Tiwari Atul
Jubilant Biosys Ltd, Drug Discovery Unit, Metabolic Disorder Lab, 96, 2nd Stage, Industrial Suburb, Yeshwantpur, Bangalore, Karnatka, 560022, India.
Curr Opin Investig Drugs. 2010 Apr;11(4):385-93.

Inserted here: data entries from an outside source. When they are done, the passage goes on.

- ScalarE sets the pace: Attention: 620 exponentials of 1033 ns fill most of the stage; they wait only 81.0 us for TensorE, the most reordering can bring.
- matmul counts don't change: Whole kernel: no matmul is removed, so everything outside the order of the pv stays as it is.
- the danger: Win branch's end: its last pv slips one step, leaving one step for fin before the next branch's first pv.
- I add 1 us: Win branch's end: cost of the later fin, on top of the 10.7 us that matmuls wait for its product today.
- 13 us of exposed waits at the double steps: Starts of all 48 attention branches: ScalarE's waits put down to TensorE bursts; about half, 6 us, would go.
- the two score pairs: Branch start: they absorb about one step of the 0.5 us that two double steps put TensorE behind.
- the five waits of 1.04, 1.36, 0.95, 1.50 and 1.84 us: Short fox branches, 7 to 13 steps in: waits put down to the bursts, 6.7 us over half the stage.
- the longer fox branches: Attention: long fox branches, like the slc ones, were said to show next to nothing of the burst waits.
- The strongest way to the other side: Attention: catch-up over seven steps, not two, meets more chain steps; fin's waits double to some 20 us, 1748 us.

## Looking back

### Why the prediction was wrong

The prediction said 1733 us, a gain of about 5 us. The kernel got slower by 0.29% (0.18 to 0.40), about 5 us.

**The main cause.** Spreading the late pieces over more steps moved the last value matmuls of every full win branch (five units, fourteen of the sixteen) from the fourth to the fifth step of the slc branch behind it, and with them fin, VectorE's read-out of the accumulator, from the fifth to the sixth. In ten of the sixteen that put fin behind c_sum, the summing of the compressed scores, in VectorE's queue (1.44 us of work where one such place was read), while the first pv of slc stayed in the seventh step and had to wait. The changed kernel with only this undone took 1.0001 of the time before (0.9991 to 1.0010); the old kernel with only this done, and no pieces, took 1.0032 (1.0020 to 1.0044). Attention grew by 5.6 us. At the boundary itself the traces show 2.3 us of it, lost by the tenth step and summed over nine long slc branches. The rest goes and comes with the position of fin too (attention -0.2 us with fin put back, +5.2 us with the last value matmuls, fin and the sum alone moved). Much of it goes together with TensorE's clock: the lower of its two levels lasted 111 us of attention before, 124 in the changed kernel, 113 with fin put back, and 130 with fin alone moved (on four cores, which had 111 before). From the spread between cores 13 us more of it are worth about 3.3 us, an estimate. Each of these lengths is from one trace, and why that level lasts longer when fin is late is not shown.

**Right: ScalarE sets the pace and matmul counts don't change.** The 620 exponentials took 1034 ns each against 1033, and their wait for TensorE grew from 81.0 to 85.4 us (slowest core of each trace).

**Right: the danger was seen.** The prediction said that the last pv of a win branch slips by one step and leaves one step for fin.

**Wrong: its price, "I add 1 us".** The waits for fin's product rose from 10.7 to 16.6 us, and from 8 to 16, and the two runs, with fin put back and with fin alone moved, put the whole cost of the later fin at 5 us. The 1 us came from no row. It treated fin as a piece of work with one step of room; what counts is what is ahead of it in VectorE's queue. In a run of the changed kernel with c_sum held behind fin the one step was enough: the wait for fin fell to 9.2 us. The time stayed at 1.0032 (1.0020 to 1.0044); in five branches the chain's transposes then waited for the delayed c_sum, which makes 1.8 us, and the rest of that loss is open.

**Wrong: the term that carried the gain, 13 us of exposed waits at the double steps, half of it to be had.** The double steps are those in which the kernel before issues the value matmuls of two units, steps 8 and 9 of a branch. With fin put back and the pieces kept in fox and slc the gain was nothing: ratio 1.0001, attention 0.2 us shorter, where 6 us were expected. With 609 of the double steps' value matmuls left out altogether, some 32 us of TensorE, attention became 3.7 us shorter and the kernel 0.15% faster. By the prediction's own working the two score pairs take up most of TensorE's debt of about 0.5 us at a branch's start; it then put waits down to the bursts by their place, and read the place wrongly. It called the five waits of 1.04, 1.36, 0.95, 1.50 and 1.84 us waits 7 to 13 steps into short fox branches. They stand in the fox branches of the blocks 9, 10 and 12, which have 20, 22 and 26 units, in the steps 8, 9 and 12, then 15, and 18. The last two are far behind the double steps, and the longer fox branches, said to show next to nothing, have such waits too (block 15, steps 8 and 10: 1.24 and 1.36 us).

A new role for fatty acids as endocrine regulators of lipid and carbohydrate metabolism through the activation of their cognate receptors, GPCRs, has been discovered during the past decade. GPR43 is a GPCR that has been implicated in the regulation of fatty-acid and glucose homeostasis in adipose tissue and the intestines, thus having potential therapeutic relevance in the treatment of type 2 diabetes, insulin resistance and obesity. Ongoing drug discovery efforts are focused toward the development of a novel, potent and selective orthosteric or allosteric modulator that acts as an agonist for GPR43. This review summarizes data supporting a role for GPR43 in the pharmacological management of metabolic disorders.
在过去十年中,人们发现了脂肪酸作为脂质和碳水化合物代谢的内分泌调节剂的新作用,其通过激活同源受体G蛋白偶联受体(GPCR)来实现。GPR43是一种GPCR,与脂肪组织和肠道中脂肪酸和葡萄糖稳态的调节有关,因此在2型糖尿病、胰岛素抵抗和肥胖症的治疗中具有潜在的治疗意义。正在进行的药物研发工作集中在开发一种新型、强效且选择性的正构或变构调节剂,作为GPR43的激动剂。本综述总结了支持GPR43在代谢紊乱药物治疗中作用的数据。